Content starts
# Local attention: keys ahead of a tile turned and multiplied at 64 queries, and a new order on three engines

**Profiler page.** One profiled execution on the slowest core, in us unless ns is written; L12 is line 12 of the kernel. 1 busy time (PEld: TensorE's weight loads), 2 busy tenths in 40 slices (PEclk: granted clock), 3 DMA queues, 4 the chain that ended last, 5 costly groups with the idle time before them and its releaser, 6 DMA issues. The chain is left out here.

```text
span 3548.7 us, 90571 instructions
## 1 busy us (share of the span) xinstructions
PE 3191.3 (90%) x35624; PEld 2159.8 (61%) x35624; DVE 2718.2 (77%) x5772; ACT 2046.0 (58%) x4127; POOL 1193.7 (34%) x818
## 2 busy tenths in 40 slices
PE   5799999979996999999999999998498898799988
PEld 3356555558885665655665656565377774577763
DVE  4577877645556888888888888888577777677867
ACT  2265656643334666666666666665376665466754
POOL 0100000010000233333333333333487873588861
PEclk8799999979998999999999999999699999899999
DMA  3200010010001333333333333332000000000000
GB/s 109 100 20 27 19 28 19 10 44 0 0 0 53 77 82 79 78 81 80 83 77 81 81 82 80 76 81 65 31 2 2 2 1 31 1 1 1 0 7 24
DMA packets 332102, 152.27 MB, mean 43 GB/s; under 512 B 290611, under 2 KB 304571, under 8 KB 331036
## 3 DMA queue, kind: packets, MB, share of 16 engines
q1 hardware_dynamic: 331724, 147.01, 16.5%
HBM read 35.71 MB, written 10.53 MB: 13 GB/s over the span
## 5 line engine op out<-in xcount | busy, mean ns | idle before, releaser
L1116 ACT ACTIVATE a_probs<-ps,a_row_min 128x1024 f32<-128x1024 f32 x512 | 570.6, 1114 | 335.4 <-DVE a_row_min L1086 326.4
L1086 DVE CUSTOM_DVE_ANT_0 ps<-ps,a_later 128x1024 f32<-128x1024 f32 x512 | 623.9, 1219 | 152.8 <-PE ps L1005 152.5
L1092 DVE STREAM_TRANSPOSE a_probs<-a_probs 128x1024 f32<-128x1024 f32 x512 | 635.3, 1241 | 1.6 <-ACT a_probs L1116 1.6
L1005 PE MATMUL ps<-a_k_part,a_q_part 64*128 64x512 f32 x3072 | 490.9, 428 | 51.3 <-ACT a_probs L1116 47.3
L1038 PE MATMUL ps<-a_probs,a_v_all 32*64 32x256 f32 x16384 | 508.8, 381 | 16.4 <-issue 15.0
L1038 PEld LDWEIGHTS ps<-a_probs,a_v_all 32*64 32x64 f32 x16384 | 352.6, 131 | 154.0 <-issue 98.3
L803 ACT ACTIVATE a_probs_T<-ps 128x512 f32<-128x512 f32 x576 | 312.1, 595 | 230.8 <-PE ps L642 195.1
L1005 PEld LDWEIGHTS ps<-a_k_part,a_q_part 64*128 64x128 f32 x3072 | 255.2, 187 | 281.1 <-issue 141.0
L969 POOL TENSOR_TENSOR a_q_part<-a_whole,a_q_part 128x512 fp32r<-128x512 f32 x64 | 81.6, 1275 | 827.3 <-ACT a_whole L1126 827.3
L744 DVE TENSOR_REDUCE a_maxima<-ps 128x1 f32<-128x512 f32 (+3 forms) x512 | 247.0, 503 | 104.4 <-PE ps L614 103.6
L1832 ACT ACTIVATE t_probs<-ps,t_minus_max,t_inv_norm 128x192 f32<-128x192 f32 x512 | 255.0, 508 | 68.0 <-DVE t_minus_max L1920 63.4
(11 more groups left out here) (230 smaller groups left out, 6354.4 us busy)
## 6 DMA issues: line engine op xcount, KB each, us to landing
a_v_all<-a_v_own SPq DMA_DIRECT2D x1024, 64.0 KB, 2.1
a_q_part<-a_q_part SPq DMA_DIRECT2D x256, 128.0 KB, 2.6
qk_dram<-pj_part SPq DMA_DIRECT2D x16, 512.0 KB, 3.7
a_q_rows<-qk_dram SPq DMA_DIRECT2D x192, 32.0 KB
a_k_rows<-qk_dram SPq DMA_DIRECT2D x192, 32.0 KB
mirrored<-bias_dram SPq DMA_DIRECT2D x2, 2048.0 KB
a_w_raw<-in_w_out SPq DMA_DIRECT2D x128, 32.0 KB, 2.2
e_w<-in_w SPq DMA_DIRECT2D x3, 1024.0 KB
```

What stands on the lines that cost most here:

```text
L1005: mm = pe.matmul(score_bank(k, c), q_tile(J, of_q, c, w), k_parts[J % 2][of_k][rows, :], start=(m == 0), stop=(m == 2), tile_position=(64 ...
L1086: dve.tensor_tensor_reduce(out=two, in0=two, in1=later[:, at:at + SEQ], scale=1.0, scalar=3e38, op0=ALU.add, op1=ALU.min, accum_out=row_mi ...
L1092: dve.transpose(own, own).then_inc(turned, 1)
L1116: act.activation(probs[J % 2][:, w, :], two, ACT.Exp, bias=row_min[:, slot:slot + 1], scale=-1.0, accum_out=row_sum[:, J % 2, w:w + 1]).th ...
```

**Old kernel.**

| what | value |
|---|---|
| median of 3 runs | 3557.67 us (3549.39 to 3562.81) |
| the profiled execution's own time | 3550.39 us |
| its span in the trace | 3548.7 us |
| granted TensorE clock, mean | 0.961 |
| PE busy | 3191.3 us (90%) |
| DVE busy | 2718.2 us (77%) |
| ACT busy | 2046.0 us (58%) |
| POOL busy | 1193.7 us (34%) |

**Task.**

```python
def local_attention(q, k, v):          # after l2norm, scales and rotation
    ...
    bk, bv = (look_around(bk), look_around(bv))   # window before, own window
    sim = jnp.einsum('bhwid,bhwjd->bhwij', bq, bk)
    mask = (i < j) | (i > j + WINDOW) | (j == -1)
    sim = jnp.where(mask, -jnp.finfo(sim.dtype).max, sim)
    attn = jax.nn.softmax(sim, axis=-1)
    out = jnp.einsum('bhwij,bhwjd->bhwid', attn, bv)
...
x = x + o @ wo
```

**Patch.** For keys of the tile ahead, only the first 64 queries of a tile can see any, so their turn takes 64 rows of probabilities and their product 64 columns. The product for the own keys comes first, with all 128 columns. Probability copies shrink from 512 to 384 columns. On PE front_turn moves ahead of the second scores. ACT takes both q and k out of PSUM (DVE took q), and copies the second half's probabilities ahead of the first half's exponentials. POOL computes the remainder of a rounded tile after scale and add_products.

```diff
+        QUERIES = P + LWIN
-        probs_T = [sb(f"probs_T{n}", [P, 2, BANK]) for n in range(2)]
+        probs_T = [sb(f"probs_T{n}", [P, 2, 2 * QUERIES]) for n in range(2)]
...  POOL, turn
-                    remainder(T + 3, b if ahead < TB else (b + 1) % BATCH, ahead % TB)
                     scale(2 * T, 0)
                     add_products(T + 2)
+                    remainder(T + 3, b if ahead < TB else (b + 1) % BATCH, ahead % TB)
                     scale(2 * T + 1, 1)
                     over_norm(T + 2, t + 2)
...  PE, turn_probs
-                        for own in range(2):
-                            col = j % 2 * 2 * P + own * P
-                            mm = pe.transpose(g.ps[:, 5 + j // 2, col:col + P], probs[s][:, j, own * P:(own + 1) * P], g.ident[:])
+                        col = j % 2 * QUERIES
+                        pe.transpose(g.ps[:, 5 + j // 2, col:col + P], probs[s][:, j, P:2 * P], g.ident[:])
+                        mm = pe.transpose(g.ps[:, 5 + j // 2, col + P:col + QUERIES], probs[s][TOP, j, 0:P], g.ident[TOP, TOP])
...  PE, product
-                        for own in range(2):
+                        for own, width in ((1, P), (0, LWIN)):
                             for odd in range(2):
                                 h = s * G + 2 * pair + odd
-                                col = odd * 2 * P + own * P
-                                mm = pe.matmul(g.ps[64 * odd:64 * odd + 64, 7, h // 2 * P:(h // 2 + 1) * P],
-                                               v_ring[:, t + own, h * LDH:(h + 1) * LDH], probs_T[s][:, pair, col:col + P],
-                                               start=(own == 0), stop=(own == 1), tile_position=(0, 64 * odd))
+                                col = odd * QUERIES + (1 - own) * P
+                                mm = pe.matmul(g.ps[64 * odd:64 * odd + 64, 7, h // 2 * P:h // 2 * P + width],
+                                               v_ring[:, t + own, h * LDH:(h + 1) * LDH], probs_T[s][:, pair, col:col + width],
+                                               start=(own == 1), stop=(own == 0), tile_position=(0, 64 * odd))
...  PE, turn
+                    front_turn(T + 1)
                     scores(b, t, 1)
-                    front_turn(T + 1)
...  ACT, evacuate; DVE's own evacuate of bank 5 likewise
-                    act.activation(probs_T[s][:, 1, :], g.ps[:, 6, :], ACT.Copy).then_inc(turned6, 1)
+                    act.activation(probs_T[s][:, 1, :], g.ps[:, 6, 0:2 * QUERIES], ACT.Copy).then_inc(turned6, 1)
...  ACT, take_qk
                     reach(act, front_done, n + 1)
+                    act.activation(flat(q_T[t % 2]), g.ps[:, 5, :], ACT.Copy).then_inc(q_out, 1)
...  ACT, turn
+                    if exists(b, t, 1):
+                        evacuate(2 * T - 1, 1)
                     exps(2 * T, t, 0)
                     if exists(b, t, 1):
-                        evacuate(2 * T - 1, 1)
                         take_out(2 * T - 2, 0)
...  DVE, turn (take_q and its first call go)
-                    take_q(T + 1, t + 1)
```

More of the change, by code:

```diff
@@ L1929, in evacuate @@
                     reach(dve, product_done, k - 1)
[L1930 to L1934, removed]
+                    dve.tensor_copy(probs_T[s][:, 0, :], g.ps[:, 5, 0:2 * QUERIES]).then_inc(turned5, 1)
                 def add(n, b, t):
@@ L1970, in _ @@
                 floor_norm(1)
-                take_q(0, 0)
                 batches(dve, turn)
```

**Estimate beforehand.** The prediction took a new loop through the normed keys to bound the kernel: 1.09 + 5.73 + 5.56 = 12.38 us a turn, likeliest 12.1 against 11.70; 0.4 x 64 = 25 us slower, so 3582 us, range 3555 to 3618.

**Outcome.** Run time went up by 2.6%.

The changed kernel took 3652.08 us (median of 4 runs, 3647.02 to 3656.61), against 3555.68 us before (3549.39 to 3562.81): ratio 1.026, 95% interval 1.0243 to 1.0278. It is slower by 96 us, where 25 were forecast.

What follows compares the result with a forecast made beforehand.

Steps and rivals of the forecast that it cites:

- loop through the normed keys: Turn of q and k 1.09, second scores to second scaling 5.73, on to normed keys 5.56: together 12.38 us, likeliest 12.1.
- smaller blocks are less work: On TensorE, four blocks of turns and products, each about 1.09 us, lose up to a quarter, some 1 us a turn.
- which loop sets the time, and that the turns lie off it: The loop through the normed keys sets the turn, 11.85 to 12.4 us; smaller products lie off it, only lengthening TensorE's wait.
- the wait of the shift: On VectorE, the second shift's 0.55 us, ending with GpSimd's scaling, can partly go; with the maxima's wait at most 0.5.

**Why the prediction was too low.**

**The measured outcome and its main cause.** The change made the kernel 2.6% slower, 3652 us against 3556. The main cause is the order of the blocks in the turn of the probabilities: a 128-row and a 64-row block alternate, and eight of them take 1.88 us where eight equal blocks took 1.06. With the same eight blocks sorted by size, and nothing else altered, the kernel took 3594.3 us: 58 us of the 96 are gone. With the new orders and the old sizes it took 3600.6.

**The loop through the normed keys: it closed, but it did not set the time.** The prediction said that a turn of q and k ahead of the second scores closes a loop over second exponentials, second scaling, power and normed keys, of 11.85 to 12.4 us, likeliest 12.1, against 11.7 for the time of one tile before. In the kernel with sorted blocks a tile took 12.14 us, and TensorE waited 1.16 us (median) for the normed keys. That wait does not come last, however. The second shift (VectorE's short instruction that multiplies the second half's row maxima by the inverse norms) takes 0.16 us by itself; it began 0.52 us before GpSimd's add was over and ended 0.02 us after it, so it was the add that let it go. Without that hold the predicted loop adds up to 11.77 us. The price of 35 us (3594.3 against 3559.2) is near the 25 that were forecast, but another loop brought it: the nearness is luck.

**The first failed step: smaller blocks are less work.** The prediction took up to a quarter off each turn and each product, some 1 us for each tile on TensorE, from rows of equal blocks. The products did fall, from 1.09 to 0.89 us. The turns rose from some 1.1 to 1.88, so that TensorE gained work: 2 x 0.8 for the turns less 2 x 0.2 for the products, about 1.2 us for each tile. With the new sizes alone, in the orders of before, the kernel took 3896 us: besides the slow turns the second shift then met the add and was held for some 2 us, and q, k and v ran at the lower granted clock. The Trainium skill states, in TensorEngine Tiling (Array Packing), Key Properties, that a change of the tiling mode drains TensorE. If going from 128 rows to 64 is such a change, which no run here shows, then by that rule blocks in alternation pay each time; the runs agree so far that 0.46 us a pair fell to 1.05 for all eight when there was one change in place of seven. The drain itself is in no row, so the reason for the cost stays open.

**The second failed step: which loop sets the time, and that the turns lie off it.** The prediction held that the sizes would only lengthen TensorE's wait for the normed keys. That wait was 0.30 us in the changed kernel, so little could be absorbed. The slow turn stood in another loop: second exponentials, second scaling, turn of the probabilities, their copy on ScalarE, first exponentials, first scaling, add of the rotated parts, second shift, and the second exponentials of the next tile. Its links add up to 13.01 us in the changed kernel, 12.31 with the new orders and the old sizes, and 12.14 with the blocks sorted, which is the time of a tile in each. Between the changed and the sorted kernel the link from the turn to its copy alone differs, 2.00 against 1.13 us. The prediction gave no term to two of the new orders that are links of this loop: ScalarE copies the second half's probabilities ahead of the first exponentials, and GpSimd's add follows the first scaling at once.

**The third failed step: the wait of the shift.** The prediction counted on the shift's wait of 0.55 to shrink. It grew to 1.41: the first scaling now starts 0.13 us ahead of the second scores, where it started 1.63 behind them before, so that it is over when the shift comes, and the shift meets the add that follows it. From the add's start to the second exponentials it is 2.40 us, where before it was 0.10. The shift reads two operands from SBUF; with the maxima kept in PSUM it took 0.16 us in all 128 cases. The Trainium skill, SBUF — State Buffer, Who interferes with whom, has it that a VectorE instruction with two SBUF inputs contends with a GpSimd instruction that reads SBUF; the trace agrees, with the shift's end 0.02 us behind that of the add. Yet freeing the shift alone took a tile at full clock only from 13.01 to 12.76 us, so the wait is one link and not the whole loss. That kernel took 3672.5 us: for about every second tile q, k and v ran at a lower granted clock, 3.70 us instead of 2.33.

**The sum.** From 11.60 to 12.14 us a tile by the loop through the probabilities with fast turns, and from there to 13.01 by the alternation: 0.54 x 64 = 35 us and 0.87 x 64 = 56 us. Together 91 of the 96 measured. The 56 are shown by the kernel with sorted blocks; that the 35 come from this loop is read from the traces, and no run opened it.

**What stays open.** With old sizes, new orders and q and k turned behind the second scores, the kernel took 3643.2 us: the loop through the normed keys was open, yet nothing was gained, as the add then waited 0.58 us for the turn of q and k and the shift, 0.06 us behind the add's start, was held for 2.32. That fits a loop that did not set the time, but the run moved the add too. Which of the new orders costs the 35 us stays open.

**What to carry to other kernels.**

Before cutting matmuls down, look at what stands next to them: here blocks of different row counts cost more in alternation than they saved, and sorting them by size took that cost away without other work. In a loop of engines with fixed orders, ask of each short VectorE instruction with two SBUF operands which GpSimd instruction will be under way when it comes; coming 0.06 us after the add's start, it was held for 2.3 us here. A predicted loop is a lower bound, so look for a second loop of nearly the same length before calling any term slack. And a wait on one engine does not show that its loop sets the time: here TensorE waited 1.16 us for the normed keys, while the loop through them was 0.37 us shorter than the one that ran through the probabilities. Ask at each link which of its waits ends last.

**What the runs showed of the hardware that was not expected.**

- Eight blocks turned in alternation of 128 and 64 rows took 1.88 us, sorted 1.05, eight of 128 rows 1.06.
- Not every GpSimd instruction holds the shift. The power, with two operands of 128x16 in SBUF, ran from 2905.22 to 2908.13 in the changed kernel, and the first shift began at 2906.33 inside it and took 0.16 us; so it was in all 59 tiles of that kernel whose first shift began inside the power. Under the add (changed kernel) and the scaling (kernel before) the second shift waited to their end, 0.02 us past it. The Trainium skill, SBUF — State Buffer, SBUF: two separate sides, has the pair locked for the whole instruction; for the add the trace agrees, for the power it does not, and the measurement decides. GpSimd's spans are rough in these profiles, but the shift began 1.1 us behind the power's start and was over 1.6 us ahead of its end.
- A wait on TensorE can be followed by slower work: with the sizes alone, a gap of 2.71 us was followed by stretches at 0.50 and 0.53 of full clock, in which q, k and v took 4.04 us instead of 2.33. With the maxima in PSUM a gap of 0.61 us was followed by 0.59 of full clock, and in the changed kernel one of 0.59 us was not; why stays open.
Content ends
Across the whole listing above, state how many lines contain "bhwjd". Only the number is wanted.

2